Wie beeinflusst die Nutzung digitaler Medien die motorischen Fähigkeiten von Kindern?
Die Feinmotorik leidet und auch der Gleichgewichtssinn. Heutige Kinder können in der Grundschule schon nicht mehr fehlerfrei über einen 10m langen geraden Strich auf dem Boden laufen. Dafür nimmt die Fingerfertigkeit am Smartphone zu und die dort häufig benutzen Finger haben sogar mehr Rechenplatz im Gehirn.
Wie können wir digitale Medien smart einsetzen?

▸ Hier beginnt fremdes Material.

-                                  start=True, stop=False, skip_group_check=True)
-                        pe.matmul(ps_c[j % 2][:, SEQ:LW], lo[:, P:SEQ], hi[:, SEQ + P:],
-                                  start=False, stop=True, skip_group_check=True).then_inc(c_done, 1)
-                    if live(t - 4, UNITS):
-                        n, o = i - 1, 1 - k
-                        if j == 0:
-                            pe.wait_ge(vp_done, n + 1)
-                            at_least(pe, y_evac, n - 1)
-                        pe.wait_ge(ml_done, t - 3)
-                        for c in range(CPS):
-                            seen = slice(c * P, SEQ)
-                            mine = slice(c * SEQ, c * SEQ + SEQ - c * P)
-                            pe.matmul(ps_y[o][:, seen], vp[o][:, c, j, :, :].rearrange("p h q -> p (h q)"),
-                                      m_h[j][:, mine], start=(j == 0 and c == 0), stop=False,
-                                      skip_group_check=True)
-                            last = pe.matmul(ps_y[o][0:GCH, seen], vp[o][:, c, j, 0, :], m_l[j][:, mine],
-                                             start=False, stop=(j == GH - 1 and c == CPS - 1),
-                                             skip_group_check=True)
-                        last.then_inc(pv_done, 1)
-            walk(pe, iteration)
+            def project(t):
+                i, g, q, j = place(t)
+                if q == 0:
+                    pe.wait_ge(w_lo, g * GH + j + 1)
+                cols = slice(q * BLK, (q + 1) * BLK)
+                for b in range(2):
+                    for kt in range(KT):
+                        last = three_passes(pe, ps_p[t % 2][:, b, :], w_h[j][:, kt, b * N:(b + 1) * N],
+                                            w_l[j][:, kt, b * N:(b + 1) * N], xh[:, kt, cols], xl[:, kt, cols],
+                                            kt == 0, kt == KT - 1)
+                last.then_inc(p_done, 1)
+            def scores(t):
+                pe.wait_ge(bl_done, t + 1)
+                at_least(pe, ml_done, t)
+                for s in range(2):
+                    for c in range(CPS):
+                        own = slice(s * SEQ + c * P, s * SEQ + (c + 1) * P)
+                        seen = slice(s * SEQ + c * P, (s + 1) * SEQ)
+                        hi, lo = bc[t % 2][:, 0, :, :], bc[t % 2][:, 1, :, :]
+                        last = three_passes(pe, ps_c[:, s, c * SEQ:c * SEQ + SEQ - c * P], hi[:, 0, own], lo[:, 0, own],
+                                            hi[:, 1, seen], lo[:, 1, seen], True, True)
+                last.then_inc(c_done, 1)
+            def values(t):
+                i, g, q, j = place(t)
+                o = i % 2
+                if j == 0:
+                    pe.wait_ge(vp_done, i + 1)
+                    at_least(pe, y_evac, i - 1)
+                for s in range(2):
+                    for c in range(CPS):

Ihre Empfehlung für eine gesunde Zukunft im On-Off-Modus?
Genau, on-off stärker unterscheiden, wann immer wir offline sind – dann alle Smartphone aus – und wenn wir online sind, uns ebenfalls ganz auf das konzentrieren was wir gerade tun, also in beidem Fällen stärker im Hier und Jetzt leben und zu versuchen, nicht an mehren Orten gleichzeitig zu sein. Multitasking bleibt ein stressinduzierter und wenig produktiver Mythos.
Über Dr. Korte
Prof. Dr. Martin Korte ist Neurobiologe, Professor in der Abteilung für Zelluläre Neurobiologie an der TU Braunschweig und Autor. Sein Forschungsinteresse liegt insbesondere auf den zellulären Grundlagen von Lernen und Gedächtnis (Kognitive Neurowissenschaft). In seinem aktuellen Buch "Frisch im Kopf" beschäftigt er sich mit den Auswirkungen der digitalen Reizüberflutung, der wir uns täglich aussetzen, auf unser Gehirn, unser Denken und unsere Gesundheit.